■ TASK PROMPT
Copy out exactly the stretch of the listing below that begins at the line containing "- Hunk 1 adds" and ends at the line containing "- Hunk 4 adds", and copy nothing outside it.

■ RECORD SET
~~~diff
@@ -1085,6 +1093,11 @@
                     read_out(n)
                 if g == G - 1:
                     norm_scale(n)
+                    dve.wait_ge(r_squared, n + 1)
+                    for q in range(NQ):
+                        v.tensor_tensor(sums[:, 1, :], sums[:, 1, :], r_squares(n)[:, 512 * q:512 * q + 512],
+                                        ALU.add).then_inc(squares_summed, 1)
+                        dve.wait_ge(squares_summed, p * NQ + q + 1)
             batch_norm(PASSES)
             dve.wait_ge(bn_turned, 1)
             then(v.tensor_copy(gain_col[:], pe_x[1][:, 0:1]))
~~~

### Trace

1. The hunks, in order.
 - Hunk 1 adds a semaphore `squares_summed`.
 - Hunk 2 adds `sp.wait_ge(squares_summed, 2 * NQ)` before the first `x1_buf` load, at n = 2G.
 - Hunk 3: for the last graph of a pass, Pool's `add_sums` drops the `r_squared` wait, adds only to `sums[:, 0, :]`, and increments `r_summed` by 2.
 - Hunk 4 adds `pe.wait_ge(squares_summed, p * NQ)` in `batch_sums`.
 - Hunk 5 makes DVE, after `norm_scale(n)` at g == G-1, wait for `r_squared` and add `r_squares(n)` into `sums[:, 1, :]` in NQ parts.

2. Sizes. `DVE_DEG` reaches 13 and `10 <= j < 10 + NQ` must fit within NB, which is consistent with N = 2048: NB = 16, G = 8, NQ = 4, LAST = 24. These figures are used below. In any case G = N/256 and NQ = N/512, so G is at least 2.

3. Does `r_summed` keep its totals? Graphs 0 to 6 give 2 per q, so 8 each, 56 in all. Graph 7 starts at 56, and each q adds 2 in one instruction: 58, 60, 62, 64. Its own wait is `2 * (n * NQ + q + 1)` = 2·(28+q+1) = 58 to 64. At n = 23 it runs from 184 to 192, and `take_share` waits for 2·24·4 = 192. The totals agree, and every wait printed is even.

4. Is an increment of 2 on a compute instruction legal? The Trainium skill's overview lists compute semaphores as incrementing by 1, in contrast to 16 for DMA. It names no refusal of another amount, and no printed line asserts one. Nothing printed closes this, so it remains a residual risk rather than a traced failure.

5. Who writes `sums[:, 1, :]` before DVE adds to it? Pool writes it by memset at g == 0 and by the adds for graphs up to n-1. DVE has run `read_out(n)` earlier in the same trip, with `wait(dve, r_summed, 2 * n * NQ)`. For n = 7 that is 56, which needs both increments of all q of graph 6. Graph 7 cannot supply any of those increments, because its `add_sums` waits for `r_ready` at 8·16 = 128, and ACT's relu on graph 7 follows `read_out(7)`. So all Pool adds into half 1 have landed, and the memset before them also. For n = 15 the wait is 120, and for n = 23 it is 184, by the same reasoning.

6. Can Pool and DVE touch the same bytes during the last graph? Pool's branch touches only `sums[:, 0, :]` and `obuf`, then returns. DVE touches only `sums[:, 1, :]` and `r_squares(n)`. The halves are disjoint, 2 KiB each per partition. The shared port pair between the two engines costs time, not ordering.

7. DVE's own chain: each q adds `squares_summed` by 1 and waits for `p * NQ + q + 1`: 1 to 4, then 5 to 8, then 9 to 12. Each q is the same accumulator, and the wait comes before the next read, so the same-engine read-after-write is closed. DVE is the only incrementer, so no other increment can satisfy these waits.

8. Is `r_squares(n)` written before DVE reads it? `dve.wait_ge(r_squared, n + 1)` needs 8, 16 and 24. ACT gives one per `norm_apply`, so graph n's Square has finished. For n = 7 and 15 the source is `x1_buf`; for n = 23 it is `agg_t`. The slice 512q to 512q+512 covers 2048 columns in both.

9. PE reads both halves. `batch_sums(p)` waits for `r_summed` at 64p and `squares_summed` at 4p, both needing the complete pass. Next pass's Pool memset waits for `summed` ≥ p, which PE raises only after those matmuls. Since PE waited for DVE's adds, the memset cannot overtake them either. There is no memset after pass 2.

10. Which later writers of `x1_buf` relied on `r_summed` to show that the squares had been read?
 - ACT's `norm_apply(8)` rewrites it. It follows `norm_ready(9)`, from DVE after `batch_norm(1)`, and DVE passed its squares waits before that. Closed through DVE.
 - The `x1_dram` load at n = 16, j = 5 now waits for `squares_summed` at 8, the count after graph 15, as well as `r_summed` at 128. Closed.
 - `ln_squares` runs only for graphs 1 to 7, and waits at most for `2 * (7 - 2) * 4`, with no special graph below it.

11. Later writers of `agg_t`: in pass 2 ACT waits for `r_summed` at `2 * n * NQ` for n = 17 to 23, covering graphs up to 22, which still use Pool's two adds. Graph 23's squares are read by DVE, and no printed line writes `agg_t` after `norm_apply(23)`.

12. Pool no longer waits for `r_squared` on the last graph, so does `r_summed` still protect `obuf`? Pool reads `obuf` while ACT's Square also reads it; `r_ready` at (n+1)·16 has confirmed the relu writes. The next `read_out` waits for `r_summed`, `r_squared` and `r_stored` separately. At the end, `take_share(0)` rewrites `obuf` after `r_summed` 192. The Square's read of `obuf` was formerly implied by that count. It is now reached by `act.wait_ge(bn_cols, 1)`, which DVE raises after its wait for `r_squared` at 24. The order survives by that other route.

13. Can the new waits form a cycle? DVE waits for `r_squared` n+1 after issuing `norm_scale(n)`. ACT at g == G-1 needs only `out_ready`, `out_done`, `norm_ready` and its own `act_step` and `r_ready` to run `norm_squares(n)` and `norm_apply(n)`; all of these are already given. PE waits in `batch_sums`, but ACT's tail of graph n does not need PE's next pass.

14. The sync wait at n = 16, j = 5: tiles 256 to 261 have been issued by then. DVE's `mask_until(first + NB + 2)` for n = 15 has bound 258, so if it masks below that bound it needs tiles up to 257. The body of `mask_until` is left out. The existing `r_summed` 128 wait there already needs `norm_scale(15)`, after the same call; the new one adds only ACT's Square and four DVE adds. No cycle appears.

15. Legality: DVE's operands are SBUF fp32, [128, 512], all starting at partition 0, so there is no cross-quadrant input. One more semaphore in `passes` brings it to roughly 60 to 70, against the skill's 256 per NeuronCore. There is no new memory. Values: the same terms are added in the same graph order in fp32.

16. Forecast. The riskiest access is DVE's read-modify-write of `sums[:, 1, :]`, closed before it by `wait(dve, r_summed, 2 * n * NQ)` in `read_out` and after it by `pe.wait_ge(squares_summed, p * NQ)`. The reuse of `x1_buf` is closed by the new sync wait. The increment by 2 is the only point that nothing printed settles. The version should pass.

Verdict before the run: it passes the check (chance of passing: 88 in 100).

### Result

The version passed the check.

■ OUTPUT FOR THIS TASK
 - Hunk 1 adds a semaphore `squares_summed`.
 - Hunk 2 adds `sp.wait_ge(squares_summed, 2 * NQ)` before the first `x1_buf` load, at n = 2G.
 - Hunk 3: for the last graph of a pass, Pool's `add_sums` drops the `r_squared` wait, adds only to `sums[:, 0, :]`, and increments `r_summed` by 2.
 - Hunk 4 adds `pe.wait_ge(squares_summed, p * NQ)` in `batch_sums`.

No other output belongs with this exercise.